▸ PROBLEM REQUIREMENTS
For the material below, return exactly the lines starting at the line containing "- the new wait" and ending at the line containing "- Steps with", both ends included, and no others.

- - - - - - -

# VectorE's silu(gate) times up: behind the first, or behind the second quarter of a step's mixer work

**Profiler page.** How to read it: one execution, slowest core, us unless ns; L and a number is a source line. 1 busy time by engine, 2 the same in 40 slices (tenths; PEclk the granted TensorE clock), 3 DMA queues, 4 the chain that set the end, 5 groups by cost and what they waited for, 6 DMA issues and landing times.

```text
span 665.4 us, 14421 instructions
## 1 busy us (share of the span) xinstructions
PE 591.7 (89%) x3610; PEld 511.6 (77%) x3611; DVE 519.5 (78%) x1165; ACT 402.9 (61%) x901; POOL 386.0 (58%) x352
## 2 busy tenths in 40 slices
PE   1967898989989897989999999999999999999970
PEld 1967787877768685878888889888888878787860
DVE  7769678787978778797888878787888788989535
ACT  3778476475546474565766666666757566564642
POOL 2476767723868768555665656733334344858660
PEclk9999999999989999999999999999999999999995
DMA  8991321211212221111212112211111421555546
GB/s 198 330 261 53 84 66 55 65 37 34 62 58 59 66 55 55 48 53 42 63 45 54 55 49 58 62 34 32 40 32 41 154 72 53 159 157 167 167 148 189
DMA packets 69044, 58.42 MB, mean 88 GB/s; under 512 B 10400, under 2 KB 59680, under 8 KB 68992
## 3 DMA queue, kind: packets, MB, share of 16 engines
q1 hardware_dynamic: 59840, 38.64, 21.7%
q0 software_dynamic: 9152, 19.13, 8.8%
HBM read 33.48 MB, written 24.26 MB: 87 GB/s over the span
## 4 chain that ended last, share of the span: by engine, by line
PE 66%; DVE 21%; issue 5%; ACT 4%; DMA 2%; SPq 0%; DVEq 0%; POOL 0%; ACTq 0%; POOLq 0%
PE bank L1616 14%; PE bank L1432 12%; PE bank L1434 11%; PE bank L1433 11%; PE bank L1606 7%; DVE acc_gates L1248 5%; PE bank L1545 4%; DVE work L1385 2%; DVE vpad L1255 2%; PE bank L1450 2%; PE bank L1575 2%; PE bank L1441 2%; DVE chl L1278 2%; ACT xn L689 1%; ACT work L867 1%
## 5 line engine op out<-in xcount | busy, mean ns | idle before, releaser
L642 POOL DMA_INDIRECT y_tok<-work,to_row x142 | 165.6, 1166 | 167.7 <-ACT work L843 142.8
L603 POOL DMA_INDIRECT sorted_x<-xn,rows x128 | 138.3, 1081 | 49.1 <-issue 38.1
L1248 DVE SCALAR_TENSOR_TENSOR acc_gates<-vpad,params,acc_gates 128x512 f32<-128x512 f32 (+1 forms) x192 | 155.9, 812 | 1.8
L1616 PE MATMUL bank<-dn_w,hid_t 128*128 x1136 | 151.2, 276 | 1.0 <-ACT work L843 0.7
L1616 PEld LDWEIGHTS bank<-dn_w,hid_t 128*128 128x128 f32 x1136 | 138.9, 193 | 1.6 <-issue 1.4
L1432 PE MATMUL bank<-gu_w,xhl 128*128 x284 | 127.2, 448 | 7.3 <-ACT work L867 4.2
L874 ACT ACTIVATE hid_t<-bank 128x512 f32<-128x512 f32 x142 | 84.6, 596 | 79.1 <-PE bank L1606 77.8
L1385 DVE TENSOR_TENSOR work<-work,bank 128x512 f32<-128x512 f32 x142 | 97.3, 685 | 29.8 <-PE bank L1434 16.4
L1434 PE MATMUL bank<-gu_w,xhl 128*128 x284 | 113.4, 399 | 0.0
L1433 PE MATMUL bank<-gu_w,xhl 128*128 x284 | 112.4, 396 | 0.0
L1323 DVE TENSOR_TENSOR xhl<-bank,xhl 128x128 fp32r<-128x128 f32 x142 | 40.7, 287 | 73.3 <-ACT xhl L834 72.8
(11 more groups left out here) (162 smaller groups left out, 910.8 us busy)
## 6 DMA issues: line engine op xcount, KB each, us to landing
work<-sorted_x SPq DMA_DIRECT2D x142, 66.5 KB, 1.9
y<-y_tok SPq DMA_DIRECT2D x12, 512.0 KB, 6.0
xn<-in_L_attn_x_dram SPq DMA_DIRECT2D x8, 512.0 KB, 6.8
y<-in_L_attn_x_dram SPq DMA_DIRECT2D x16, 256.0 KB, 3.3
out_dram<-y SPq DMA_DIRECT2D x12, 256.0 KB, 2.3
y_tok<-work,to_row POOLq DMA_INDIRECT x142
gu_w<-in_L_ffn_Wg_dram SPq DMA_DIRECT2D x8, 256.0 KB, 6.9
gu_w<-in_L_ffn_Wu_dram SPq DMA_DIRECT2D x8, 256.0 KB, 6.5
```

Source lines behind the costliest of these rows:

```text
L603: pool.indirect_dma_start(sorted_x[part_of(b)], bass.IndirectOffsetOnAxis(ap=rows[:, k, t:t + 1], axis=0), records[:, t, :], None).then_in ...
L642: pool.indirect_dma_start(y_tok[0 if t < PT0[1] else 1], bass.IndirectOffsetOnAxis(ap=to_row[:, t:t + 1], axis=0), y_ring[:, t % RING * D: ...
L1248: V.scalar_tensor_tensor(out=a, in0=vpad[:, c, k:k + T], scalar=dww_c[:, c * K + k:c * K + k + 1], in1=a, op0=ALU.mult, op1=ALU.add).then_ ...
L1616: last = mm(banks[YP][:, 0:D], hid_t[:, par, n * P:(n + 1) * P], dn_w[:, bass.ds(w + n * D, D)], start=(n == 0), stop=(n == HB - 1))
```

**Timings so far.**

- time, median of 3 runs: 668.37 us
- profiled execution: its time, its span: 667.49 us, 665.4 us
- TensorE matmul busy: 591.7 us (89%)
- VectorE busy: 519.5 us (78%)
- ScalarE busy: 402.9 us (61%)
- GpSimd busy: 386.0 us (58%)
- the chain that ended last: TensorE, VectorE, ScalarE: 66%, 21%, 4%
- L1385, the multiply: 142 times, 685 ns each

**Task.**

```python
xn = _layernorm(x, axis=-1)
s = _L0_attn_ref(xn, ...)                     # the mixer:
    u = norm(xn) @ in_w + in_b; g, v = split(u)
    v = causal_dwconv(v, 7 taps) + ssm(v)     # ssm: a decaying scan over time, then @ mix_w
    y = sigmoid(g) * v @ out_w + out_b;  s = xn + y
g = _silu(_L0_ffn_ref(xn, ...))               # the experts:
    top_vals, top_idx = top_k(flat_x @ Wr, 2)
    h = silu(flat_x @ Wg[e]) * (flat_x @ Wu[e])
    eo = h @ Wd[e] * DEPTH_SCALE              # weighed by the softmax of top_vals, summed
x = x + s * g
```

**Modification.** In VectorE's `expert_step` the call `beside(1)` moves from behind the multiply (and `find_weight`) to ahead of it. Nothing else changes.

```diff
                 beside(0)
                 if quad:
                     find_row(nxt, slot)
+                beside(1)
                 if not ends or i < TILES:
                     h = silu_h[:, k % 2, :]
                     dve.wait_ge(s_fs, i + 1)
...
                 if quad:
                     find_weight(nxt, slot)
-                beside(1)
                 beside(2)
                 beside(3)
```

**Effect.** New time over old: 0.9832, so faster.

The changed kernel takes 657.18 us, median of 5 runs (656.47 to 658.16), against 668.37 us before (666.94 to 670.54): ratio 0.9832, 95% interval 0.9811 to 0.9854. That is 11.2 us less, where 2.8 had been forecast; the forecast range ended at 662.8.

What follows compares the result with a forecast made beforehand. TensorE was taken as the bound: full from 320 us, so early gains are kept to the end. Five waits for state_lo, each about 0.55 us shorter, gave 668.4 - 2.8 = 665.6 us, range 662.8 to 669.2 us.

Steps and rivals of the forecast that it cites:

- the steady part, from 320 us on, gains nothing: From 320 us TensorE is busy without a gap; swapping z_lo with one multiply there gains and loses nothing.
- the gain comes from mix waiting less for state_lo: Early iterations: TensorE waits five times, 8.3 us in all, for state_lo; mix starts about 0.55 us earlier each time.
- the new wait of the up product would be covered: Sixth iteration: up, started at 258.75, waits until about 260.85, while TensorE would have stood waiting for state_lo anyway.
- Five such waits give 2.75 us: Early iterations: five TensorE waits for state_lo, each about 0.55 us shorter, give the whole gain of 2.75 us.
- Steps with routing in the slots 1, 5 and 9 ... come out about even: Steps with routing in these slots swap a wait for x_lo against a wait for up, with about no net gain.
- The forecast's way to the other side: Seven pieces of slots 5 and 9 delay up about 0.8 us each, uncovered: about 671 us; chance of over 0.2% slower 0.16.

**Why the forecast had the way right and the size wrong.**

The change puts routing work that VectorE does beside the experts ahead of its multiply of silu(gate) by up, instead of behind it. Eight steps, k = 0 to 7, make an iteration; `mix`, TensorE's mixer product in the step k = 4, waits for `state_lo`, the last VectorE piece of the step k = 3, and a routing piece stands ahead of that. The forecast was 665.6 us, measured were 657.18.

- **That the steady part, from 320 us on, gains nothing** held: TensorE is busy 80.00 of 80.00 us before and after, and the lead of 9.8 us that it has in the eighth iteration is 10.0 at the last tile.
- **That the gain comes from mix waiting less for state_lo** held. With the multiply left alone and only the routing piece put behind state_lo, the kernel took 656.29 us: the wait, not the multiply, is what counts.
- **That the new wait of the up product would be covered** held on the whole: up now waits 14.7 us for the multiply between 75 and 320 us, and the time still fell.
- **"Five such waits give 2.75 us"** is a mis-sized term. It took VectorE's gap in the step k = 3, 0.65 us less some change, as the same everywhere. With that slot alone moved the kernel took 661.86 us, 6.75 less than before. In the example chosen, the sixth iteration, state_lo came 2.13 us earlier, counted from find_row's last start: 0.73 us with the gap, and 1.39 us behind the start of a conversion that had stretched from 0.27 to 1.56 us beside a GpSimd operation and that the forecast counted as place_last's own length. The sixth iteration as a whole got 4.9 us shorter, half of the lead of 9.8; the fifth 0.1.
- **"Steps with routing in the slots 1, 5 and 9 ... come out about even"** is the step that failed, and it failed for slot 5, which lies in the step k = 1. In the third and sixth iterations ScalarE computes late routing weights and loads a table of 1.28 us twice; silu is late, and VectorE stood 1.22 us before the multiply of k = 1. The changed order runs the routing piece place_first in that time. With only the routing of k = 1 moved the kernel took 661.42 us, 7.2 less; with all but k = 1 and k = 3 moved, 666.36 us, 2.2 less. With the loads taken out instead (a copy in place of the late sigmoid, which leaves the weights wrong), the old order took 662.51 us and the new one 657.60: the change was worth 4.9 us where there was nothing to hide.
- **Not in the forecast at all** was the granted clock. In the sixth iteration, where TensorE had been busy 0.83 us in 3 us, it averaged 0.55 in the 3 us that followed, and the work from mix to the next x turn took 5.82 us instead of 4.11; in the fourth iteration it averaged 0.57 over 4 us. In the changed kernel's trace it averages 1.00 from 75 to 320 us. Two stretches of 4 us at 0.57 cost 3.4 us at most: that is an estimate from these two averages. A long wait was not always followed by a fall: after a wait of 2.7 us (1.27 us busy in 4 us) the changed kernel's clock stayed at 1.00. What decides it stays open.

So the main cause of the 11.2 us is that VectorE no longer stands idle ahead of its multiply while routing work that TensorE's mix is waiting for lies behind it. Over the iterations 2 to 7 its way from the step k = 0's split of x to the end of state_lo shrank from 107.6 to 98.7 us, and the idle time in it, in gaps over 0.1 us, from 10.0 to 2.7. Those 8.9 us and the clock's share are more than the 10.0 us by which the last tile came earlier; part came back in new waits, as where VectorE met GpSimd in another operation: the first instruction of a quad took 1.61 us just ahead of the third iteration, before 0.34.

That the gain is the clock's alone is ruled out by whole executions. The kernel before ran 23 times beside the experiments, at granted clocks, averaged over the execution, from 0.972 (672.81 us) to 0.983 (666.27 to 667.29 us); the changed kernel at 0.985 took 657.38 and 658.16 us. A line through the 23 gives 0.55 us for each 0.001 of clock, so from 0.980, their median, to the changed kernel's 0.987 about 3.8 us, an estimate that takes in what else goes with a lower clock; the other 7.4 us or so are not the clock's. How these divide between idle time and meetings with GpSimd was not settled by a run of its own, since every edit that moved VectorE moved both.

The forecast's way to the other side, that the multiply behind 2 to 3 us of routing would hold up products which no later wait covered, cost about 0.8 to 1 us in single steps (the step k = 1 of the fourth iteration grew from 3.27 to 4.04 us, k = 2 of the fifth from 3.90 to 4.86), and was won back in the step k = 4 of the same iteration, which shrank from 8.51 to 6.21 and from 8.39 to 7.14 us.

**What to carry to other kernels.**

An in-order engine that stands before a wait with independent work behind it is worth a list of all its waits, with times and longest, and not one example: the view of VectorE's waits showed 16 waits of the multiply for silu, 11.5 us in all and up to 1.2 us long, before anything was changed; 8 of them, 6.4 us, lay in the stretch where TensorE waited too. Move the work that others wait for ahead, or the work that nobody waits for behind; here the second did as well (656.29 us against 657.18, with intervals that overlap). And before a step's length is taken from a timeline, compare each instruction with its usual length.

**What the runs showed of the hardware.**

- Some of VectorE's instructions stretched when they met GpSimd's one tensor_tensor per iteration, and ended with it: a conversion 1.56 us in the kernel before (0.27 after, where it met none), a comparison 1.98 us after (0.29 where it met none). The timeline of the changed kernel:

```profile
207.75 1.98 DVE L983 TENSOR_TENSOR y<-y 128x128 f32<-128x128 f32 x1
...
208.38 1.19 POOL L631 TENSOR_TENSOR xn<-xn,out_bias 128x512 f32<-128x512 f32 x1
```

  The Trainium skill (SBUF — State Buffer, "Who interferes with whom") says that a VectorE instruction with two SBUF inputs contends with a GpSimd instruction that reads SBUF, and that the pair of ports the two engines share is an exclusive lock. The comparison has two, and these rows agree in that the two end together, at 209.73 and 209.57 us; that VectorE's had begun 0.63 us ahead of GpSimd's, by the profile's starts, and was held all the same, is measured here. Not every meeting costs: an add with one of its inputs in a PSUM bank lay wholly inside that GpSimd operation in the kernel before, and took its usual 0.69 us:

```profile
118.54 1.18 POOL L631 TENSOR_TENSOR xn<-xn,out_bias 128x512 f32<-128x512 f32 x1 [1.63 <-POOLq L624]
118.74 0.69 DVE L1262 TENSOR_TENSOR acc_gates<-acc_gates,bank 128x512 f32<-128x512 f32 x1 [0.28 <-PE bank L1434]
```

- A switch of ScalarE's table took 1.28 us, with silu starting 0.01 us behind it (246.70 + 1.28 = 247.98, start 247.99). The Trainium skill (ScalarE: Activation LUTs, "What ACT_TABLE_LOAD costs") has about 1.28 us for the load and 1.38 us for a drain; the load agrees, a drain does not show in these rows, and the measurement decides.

- - - - - - -

▸ RESPONSE
- the new wait of the up product would be covered: Sixth iteration: up, started at 258.75, waits until about 260.85, while TensorE would have stood waiting for state_lo anyway.
- Five such waits give 2.75 us: Early iterations: five TensorE waits for state_lo, each about 0.55 us shorter, give the whole gain of 2.75 us.
- Steps with routing in the slots 1, 5 and 9 ... come out about even: Steps with routing in these slots swap a wait for x_lo against a wait for up, with about no net gain.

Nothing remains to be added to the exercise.